VM Labs
VM Labs was a semiconductor and platform company, founded in 1995 in Los Altos, Silicon Valley, California.
Founded | 1995 |
---|---|
Founder | Richard Miller |
Defunct | 2002 |
Headquarters | , California |
Products | semiconductors, platforms |
Products
The company's technology and NUON brand was used in DVD players from Toshiba, Samsung and RCA, as well as the Streamaster IP set-top box from Motorola.
The Nuon platform was featured in the specialized media for the 3D video game titles it would bring to DVD players and set-top boxes, as well as for the features that were not available on other DVD players when playing standard DVD-formatted titles. Notable embedded features included Jeff Minter's Virtual Light Machine (VLM) for music, real-time zoom, gamma-correction and smooth reverse shuttle.
Although Nuon DVD technology was initially supported by various Hollywood studios with plans to release several enhanced DVD titles, only four were ultimately released, including Bedazzled and Planet of the Apes.
History
The founder of VM Labs, Richard Miller, was a former vice president of Atari Corporation, and several prominent VM Labs employees (including Jeff Minter and John Mathieson) were also associated with Atari Corporation.[1]
After critical funding collapsed shortly after September 11, 2001, VM Labs was sold to Genesis Microchip after a brief period in Chapter 11.
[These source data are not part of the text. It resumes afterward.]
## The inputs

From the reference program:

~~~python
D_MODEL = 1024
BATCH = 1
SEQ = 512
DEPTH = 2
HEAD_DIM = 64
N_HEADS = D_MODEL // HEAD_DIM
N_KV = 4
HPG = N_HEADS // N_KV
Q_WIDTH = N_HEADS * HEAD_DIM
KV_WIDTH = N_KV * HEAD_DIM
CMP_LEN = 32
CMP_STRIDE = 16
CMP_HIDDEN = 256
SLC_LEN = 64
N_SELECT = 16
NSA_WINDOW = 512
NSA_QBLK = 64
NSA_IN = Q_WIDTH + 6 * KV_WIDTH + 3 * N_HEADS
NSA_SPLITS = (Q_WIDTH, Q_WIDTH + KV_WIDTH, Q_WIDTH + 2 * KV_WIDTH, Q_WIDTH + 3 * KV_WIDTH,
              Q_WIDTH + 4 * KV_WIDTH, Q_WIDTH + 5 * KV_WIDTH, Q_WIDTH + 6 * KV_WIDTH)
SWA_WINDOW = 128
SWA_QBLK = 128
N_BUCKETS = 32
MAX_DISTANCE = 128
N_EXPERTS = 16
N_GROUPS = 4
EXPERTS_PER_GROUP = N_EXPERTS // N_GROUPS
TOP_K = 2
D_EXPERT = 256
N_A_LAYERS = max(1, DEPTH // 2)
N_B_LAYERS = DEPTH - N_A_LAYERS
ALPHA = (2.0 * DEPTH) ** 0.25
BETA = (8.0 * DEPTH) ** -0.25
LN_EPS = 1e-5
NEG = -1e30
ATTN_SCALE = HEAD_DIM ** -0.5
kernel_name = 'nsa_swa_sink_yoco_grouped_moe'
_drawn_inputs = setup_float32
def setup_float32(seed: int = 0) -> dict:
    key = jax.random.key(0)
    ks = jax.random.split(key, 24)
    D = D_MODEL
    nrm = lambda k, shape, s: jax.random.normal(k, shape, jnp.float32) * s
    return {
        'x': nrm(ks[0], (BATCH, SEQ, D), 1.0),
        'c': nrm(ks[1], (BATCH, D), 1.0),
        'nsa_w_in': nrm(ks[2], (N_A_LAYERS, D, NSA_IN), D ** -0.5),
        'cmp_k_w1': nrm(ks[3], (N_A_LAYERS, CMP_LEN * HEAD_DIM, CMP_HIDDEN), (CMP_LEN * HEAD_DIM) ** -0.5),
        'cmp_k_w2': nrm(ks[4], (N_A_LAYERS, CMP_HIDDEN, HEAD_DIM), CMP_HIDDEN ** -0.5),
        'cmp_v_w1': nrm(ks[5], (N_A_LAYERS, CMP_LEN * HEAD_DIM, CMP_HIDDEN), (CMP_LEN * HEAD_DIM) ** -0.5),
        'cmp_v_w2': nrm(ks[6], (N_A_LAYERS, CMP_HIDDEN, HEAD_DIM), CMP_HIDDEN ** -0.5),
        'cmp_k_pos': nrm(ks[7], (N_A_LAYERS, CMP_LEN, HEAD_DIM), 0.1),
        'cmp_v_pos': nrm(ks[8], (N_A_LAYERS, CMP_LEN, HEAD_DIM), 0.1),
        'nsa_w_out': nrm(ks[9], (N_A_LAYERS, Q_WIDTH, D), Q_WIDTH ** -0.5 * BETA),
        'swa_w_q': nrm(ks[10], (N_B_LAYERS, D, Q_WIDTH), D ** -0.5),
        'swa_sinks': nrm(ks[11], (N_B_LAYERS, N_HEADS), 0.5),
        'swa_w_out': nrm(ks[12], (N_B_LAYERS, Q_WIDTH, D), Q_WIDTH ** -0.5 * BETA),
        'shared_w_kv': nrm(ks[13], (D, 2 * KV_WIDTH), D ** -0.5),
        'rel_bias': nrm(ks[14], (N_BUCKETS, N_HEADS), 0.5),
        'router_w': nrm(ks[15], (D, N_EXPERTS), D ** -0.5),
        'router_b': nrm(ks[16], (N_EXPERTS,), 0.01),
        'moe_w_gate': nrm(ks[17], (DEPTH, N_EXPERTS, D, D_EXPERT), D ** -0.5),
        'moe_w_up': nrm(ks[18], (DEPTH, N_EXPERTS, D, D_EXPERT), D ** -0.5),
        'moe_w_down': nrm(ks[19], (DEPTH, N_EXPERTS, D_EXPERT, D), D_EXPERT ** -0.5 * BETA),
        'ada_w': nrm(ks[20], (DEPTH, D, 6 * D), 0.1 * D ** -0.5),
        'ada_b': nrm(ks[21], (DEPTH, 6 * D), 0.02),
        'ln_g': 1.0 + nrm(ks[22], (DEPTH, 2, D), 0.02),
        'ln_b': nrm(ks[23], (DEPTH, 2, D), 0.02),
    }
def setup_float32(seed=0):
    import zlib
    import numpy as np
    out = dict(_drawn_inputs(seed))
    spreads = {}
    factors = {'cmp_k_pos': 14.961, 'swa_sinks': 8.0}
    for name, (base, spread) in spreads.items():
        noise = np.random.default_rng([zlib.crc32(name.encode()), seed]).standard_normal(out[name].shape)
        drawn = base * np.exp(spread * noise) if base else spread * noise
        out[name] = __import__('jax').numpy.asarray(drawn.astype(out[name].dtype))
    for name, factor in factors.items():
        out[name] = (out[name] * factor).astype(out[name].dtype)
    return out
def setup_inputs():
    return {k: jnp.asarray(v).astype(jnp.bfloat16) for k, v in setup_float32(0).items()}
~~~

Genesis Microchip planned to integrate the Nuon and Faroudja technologies for the DVD market, and ultimately used the NUON technology in HDTV chipsets. As an expanded DVD format and video game platform, as of November 2004, there were no Nuon-enabled DVD players shipping and no new Nuon software titles.
Timeline
1995 – Company founded in Los Altos, CA. Seed financing and non-exclusive license agreement with Motorola for media processor design.
1996 – First Nuon Media Processor design delivered to Motorola for layout
1997 – Prototype silicon received. Second silicon (Quad-core "Oz") delivered to customers.
1999 – Production shipments of quad-core "Aries-1" silicon, operating system and firmware to Motorola, Samsung, RCA and others.
2000 – "Aries-2" begins production
2001 – "Aries-3" silicon (first fully designed at VM Labs) begins production. This design was faster, lower cost, lower power and more highly integrated than the Motorola versions, and fabricated at TSMC.
Feb 2002 – Genesis Microchip acquires VM Lab's assets and hires 50 remaining employees
References
- "Project X: A Mario Killer in the Making". Next Generation. No. 35. Imagine Media. November 1997. p. 17.
- Moss, Richard (28 June 2015). "Remembering Nuon, the gaming chip that nearly changed the world—but didn't". Ars Technica. Condé Nast. Retrieved 3 January 2016.